MOOREBut now, we're talking about this issue of how to keep it out of the ocean in the first place, because really we're going to have to let the ocean spit it out. And she'll never spit it all out unless we stop putting it in. So let's let the ocean have a chance to heal itself. Let's let the ocean have a chance to spit this stuff out onto the beaches and get it off the beaches. But we're not going to troll the great ocean for plastic and...

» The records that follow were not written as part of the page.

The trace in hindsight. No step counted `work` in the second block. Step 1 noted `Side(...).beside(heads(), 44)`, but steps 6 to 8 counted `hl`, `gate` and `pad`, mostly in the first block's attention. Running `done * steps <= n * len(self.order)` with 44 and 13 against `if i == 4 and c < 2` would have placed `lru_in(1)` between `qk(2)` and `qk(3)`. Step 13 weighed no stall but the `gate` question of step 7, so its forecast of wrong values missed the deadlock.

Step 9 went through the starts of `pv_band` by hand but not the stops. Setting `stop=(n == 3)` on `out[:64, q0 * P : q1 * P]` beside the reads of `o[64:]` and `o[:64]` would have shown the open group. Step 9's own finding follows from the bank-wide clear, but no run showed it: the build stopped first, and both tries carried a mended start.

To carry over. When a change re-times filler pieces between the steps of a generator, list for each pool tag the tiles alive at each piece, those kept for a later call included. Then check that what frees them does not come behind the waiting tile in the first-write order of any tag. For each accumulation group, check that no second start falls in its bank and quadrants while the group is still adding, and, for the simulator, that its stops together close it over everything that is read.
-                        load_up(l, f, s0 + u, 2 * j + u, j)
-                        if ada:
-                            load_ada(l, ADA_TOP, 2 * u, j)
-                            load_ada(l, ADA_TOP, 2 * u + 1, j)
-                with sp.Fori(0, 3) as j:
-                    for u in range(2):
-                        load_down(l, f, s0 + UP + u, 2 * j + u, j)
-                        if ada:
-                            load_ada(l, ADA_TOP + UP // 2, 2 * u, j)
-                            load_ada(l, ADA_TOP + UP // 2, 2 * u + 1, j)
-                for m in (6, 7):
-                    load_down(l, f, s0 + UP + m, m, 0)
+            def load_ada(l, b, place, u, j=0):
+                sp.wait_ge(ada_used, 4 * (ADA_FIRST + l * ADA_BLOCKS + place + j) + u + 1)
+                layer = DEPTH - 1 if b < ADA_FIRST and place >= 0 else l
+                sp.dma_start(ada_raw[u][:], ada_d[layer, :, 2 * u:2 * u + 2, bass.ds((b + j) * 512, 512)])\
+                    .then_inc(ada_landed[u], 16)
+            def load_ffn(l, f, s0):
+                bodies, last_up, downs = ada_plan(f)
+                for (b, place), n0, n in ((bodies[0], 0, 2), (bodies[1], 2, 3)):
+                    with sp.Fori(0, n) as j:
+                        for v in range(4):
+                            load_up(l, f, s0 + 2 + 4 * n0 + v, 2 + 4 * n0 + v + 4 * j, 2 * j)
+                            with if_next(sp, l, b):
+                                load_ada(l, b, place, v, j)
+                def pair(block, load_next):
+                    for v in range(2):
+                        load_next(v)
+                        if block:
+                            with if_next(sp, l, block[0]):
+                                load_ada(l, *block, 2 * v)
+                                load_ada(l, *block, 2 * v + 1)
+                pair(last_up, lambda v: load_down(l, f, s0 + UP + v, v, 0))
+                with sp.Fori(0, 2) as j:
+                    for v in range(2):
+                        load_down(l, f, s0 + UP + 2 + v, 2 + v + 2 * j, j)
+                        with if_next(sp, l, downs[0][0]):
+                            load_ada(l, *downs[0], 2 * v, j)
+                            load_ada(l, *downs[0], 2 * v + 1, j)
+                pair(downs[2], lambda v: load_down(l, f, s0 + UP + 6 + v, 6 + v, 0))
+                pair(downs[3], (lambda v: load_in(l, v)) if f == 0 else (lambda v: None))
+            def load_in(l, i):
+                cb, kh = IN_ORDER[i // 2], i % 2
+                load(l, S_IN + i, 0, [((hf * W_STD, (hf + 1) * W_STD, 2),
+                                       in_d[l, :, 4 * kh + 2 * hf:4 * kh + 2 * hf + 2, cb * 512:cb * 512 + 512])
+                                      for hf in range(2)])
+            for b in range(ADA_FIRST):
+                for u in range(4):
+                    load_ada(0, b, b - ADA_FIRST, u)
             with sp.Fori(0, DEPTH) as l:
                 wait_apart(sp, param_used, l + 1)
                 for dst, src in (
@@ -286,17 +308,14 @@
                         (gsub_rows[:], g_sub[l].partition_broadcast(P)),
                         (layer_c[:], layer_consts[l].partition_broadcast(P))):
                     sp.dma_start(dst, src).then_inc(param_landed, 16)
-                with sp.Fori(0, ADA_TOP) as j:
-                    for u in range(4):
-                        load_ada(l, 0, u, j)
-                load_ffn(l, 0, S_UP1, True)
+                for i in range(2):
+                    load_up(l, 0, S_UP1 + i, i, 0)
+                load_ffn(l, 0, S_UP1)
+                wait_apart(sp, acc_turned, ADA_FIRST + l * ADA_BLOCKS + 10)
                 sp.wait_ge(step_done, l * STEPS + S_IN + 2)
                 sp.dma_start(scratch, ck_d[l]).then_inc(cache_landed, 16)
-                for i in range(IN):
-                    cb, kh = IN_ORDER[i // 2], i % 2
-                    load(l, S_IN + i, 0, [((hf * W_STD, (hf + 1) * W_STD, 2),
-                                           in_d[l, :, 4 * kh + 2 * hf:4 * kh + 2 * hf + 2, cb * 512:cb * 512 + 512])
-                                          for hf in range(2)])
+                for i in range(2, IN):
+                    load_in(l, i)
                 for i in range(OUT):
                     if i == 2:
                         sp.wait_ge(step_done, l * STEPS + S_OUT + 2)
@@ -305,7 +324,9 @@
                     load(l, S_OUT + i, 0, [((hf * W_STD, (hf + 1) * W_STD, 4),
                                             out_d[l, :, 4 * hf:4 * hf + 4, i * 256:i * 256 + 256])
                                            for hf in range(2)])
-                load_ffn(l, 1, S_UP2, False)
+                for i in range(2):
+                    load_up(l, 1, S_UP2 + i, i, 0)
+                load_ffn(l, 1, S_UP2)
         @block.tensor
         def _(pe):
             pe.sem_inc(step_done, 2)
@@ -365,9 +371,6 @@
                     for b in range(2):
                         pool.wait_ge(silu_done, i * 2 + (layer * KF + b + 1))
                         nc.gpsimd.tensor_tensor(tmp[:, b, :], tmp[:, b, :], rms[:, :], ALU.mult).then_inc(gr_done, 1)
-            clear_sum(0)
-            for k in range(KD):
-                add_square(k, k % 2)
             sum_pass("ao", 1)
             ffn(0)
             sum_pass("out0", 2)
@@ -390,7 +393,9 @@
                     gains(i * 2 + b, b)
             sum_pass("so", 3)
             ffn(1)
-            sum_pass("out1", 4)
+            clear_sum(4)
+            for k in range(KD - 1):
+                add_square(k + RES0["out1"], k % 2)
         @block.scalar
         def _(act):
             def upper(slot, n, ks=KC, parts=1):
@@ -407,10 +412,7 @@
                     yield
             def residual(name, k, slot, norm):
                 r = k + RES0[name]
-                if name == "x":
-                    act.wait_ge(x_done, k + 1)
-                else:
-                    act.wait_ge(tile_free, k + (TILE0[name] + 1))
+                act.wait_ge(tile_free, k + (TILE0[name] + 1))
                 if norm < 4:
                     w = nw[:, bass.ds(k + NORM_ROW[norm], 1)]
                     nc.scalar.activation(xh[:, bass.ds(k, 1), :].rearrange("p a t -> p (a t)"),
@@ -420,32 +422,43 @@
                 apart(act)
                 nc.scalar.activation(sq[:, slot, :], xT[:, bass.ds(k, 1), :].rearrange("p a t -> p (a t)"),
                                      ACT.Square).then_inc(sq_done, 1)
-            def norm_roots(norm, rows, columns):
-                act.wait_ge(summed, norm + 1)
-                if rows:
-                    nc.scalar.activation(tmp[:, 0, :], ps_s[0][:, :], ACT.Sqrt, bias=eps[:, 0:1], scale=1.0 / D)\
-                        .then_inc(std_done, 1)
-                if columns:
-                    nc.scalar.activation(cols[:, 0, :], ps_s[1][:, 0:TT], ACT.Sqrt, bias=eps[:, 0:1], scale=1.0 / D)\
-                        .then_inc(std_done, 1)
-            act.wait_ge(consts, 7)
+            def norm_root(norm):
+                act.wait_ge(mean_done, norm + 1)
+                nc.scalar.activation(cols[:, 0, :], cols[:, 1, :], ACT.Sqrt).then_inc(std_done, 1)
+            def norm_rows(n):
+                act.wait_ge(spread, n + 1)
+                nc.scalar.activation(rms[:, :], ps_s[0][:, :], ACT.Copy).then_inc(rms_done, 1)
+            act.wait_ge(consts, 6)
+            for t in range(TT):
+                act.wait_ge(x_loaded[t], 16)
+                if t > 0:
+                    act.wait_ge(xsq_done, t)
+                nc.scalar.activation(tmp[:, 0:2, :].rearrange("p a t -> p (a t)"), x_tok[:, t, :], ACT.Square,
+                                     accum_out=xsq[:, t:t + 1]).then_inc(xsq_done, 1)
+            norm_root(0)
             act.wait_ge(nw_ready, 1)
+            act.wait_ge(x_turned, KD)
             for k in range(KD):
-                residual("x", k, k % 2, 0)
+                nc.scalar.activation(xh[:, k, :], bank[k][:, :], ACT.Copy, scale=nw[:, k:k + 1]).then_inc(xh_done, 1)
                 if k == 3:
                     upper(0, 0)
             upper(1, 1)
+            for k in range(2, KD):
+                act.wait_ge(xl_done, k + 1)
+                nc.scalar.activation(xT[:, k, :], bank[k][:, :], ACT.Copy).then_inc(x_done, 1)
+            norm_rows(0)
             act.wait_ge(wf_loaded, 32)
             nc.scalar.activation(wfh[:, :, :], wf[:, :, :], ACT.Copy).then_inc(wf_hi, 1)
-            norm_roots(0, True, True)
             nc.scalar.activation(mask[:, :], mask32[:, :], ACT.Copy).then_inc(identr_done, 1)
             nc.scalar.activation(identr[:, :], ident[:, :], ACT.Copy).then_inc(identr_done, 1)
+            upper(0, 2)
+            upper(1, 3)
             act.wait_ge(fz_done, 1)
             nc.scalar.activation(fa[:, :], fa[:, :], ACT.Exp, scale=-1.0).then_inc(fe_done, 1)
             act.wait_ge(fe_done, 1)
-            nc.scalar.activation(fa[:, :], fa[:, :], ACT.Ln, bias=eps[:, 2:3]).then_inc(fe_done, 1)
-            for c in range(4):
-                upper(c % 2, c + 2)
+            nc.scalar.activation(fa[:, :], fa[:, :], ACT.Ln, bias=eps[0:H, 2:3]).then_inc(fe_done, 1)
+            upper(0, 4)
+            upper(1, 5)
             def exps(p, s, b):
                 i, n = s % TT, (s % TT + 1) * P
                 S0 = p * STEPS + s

REHMIsn't that interesting because here's a Facebook comment from Philip, "Why can't the Japanese skim the ocean and clean up the tsunami mess? They have a navy or at least whaling vessels that the government can commission, can't they?"
MOOREAnd indeed so do we. And I think one might excuse the Japanese people for not running after their trash shortly after the tsunami. They have a lot bigger problems on their hands.
REHMRight.
MOOREAnd I can certainly understand, although that would have been the time for international cooperation in that regard. The ability to remove the debris was greatest from the sea shortly after the tsunami.
REHMI see.
MOOREAnd it would've been the time for the navies of the world and the researchers who have these prototypes for getting plastic out of the ocean to go do it. And the time for action is -- was immediate. But nevertheless, we still -- there's still time for action. And those who have proposed cleaning up the gyres need to get their prototypes out there now. Because they need to protect the longest coral reef reserve in the world, the one declared by President Bush.

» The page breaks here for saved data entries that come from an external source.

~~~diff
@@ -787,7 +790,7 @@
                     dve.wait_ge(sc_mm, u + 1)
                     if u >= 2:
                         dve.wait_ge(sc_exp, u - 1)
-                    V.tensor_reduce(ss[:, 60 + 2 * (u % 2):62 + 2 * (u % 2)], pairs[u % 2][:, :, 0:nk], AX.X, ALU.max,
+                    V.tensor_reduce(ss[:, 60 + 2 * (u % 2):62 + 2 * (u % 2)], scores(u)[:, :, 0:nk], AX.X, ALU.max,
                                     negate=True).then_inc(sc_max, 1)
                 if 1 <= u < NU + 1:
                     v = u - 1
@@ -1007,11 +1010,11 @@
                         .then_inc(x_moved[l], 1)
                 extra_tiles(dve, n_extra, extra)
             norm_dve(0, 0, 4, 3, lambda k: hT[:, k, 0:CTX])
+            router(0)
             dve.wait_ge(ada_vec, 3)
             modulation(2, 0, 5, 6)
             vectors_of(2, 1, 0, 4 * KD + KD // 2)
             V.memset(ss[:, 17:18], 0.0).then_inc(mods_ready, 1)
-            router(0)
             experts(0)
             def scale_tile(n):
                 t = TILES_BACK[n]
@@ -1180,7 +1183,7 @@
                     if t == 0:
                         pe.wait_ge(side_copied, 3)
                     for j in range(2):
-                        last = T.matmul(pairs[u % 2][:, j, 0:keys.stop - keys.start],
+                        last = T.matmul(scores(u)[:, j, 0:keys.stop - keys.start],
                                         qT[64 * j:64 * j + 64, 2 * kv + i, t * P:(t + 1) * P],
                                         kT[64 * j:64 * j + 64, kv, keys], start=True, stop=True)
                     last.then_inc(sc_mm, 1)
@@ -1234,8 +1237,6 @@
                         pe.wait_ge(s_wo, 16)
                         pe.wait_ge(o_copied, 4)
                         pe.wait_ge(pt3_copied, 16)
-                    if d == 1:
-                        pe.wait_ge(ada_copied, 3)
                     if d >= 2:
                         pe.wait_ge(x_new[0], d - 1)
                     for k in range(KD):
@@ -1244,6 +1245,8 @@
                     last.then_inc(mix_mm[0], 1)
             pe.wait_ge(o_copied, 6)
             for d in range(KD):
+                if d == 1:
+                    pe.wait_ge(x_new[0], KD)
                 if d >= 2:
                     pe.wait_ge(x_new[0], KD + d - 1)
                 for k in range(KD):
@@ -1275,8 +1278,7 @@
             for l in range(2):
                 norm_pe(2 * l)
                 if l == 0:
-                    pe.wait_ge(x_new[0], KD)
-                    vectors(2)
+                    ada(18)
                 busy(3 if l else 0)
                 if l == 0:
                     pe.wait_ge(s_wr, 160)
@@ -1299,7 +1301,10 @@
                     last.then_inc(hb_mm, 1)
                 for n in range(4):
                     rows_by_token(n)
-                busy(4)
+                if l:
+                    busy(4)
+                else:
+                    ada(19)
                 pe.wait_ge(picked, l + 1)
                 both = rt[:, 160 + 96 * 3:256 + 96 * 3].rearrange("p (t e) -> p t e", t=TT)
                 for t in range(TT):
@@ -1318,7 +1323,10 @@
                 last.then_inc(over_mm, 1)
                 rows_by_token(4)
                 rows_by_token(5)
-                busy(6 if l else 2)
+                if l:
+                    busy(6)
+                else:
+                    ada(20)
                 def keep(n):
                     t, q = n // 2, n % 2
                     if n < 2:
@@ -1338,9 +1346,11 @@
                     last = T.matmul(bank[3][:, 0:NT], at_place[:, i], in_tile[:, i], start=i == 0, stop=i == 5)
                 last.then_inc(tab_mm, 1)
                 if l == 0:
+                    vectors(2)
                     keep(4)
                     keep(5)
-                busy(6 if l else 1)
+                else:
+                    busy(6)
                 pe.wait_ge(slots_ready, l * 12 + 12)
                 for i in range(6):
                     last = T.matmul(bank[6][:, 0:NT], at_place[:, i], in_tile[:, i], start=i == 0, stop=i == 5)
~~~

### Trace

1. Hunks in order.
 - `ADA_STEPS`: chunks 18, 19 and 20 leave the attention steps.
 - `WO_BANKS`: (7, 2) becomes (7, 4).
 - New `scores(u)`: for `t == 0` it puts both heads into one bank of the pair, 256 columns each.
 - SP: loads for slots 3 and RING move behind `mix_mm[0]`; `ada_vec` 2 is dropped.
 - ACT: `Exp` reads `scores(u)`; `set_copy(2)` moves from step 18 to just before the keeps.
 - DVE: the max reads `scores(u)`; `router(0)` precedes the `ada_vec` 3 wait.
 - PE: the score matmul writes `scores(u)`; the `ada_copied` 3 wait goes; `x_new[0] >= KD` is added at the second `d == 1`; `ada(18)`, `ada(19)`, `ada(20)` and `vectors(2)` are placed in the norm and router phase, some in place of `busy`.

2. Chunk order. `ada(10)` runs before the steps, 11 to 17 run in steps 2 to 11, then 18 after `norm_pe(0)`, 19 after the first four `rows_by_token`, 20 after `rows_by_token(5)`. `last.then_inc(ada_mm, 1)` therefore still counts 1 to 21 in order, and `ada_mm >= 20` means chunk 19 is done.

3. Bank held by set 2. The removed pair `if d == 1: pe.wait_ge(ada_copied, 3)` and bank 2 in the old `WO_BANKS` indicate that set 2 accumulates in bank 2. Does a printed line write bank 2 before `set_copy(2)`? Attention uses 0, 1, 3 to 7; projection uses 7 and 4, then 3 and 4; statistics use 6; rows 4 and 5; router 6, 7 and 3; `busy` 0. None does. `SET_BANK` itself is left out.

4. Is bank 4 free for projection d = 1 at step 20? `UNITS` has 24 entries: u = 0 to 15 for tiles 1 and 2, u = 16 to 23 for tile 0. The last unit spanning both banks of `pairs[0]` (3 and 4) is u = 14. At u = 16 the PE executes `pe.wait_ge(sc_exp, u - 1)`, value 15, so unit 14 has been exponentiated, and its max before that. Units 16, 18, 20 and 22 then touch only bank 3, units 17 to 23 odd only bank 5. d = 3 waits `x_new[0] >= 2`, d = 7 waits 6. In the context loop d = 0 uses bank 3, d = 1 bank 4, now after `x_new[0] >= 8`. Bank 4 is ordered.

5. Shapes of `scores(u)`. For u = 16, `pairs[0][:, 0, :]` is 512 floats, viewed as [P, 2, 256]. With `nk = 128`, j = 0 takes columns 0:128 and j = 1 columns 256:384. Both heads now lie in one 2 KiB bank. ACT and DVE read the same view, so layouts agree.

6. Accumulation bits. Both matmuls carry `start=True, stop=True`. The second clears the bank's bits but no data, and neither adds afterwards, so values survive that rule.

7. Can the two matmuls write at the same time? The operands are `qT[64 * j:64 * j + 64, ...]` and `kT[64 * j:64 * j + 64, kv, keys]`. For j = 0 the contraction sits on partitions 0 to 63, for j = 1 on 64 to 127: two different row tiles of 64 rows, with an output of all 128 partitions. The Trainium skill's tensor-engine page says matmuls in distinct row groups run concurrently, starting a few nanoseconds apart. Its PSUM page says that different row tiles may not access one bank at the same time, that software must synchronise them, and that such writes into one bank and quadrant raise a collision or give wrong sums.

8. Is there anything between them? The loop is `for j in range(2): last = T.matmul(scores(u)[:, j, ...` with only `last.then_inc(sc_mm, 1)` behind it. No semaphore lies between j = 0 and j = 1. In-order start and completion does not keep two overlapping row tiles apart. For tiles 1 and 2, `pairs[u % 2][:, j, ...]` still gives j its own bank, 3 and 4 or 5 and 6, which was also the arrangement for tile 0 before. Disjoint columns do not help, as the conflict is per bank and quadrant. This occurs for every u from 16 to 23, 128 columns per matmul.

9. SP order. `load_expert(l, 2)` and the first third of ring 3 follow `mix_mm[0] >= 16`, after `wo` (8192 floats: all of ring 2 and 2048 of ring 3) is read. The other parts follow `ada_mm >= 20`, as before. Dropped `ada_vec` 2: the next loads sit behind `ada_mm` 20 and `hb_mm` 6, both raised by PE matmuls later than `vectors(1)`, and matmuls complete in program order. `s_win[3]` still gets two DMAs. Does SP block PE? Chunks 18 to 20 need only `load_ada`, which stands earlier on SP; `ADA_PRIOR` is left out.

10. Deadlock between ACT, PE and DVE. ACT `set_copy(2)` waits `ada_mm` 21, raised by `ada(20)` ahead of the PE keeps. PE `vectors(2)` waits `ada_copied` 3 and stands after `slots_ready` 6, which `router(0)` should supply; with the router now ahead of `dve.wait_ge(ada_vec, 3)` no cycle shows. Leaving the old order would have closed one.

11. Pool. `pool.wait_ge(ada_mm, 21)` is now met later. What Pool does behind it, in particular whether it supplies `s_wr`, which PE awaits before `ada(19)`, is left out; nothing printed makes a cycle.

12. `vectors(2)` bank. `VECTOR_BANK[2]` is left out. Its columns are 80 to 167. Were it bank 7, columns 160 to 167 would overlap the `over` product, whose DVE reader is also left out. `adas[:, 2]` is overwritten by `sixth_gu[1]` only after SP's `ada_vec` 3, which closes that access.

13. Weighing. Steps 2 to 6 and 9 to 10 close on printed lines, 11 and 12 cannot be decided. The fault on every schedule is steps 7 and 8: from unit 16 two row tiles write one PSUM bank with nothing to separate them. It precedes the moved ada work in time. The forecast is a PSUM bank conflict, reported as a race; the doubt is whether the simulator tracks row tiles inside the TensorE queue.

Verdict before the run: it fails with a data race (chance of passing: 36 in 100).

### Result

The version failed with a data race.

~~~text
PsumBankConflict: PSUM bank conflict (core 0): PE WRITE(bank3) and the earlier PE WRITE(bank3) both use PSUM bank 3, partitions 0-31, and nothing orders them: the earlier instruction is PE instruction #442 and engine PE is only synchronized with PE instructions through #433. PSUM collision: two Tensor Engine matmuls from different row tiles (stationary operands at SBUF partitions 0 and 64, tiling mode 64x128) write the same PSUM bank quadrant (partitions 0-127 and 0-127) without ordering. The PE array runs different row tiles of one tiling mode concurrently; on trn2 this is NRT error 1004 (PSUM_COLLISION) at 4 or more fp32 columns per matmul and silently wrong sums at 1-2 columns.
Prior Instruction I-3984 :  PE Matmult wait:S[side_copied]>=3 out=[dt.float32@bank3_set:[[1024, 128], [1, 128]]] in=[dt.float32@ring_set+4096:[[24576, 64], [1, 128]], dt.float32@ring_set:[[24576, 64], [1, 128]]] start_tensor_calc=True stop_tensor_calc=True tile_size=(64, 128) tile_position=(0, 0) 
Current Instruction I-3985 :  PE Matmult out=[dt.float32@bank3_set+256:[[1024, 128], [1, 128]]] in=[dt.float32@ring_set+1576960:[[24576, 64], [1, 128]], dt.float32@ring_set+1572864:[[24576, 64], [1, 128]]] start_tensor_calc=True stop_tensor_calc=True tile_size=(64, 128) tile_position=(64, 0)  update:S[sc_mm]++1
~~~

MOOREOver 1500 miles of the northwest Hawaiian Islands are now a marine sanctuary, a national park. This is something that has pristine corals that will be impacted by enormous waves during the winter time. We go to Hawaii to surf the biggest waves in the world. Now where the winter's coming, the tsunami debris' approaching, it's only 200 miles from this national treasure and we need to do something about it. So anyone who can should. And it, of course, includes the Japanese and it includes our own resources. And anyone else who can muster equipment to get out there can begin finding this stuff. Because such a huge amount came, hasn't had a chance yet to fully disperse and there would be the opportunity to protect some of these very sensitive coral reef habitats.
REHMWe have an email from Eileen of Wildlife Watch who asks about balloons.
MOOREYou know, balloons are a scourge and yet they're a symbol of freedom for the graduates releasing the balloons after graduation. I see a line of them all the way from Los Angeles to Mexico in June after graduations, because they symbolize the -- leaving the nest, the freedom to go off into the world and become your own person. And one is really a killjoy if one seeks to limit this practice, even though we've suggested that doves, butterflies, ladybugs could be released instead. The balloons get messages printed on them and get sent off into the air where they come down -- I've found them hundreds of miles offshore in the ocean. They're confused for food, especially by turtles and eaten. And the ribbons are never going to biodegrade.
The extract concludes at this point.